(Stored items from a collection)
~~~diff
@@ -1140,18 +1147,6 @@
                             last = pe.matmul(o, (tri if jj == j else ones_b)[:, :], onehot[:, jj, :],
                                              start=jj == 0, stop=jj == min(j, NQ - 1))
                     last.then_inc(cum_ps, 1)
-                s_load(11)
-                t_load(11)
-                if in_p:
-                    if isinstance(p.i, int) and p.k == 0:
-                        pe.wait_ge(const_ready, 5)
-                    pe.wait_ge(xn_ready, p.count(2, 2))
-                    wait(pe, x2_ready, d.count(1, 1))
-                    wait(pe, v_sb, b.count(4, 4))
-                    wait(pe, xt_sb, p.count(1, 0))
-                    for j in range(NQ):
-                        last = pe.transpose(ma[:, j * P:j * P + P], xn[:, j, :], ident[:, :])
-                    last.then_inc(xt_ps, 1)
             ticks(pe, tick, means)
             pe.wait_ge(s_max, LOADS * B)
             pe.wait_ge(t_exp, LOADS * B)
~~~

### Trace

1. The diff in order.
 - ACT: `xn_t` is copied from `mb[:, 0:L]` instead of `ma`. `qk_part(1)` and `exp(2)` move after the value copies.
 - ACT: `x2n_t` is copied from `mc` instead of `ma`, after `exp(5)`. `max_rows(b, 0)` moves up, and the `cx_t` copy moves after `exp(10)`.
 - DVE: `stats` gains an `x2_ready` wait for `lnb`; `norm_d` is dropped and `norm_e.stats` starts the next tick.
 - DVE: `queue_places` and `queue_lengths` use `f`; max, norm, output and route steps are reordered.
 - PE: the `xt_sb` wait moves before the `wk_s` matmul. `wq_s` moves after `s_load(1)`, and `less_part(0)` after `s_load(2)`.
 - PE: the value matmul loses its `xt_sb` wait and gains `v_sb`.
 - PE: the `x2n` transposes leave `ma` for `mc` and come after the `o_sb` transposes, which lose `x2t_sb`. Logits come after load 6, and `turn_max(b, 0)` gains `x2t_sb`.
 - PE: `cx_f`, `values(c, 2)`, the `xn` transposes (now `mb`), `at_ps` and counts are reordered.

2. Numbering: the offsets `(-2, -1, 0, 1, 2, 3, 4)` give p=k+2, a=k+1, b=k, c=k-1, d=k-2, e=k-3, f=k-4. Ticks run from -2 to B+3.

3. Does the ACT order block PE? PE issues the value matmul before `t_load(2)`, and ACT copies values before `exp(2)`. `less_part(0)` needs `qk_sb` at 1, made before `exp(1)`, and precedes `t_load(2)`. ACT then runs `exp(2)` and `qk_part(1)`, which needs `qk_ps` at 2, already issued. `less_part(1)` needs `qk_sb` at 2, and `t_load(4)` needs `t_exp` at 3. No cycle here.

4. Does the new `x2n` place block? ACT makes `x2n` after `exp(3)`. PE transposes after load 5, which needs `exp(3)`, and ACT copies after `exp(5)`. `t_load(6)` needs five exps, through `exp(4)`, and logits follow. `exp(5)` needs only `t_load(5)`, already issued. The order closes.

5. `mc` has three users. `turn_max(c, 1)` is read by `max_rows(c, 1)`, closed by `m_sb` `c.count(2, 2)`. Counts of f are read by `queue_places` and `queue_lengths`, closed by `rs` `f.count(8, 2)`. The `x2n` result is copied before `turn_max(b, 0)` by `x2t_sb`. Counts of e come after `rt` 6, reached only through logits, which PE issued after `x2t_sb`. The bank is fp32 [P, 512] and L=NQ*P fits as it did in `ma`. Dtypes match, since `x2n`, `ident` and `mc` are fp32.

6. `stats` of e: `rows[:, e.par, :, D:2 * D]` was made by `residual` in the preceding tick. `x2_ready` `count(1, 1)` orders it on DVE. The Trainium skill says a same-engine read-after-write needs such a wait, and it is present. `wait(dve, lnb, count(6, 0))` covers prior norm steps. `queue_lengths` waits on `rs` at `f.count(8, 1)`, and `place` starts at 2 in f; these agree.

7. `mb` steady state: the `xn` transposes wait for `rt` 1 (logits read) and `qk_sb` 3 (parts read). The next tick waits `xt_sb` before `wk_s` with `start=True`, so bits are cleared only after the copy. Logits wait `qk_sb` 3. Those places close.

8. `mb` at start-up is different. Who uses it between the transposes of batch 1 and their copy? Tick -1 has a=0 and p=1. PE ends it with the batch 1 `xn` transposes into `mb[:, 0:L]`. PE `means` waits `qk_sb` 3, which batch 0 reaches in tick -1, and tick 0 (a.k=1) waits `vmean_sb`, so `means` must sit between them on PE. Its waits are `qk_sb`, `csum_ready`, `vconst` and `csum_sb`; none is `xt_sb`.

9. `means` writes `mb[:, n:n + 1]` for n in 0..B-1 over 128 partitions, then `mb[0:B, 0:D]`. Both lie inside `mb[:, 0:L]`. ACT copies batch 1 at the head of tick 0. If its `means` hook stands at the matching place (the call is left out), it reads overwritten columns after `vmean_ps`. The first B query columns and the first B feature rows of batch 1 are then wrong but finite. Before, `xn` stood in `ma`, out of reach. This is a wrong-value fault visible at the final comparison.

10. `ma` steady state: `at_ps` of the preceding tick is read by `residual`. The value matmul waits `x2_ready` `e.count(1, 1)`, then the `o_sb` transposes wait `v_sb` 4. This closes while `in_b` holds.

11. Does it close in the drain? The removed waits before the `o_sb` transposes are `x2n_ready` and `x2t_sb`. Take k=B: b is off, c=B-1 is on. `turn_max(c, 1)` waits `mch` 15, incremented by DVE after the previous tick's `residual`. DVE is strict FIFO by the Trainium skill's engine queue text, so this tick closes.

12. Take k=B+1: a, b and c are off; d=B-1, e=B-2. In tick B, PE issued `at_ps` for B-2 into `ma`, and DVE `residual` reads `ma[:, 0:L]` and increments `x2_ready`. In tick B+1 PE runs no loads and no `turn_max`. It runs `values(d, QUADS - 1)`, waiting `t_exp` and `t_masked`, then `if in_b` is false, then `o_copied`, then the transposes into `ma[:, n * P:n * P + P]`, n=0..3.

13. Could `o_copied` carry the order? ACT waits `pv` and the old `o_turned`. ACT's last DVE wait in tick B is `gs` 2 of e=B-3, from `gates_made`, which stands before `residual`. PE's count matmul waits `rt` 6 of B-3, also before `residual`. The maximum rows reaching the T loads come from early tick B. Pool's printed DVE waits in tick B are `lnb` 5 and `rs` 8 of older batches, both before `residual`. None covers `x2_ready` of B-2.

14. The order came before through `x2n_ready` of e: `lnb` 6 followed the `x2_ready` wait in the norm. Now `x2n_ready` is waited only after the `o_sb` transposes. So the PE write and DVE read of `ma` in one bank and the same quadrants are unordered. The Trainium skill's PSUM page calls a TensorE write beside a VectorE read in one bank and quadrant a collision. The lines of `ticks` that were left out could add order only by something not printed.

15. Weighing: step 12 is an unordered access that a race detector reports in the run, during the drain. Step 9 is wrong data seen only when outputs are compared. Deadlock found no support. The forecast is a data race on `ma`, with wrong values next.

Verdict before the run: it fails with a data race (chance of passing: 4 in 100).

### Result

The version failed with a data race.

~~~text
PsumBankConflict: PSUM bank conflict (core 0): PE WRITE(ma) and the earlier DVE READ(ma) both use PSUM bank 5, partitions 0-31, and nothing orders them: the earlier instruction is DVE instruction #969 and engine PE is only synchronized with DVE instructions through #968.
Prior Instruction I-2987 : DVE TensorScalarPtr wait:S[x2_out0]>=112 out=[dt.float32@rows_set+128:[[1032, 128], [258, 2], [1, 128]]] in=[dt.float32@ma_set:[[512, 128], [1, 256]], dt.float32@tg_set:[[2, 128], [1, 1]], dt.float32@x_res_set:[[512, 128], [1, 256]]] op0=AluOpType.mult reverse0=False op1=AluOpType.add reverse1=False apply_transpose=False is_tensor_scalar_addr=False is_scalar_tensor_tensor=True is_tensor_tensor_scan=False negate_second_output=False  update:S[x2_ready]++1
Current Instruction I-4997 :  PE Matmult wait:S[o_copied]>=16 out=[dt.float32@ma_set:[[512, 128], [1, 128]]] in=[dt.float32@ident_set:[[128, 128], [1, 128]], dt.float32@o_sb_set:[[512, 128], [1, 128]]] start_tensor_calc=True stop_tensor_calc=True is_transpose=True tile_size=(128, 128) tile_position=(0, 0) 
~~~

TASK ITEM = All lines holding the word "that" must be copied from the data.

REPLY =
14. The order came before through `x2n_ready` of e: `lnb` 6 followed the `x2_ready` wait in the norm. Now `x2n_ready` is waited only after the `o_sb` transposes. So the PE write and DVE read of `ma` in one bank and the same quadrants are unordered. The Trainium skill's PSUM page calls a TensorE write beside a VectorE read in one bank and quadrant a collision. The lines of `ticks` that were left out could add order only by something not printed.
15. Weighing: step 12 is an unordered access that a race detector reports in the run, during the drain. Step 9 is wrong data seen only when outputs are compared. Deadlock found no support. The forecast is a data race on `ma`, with wrong values next.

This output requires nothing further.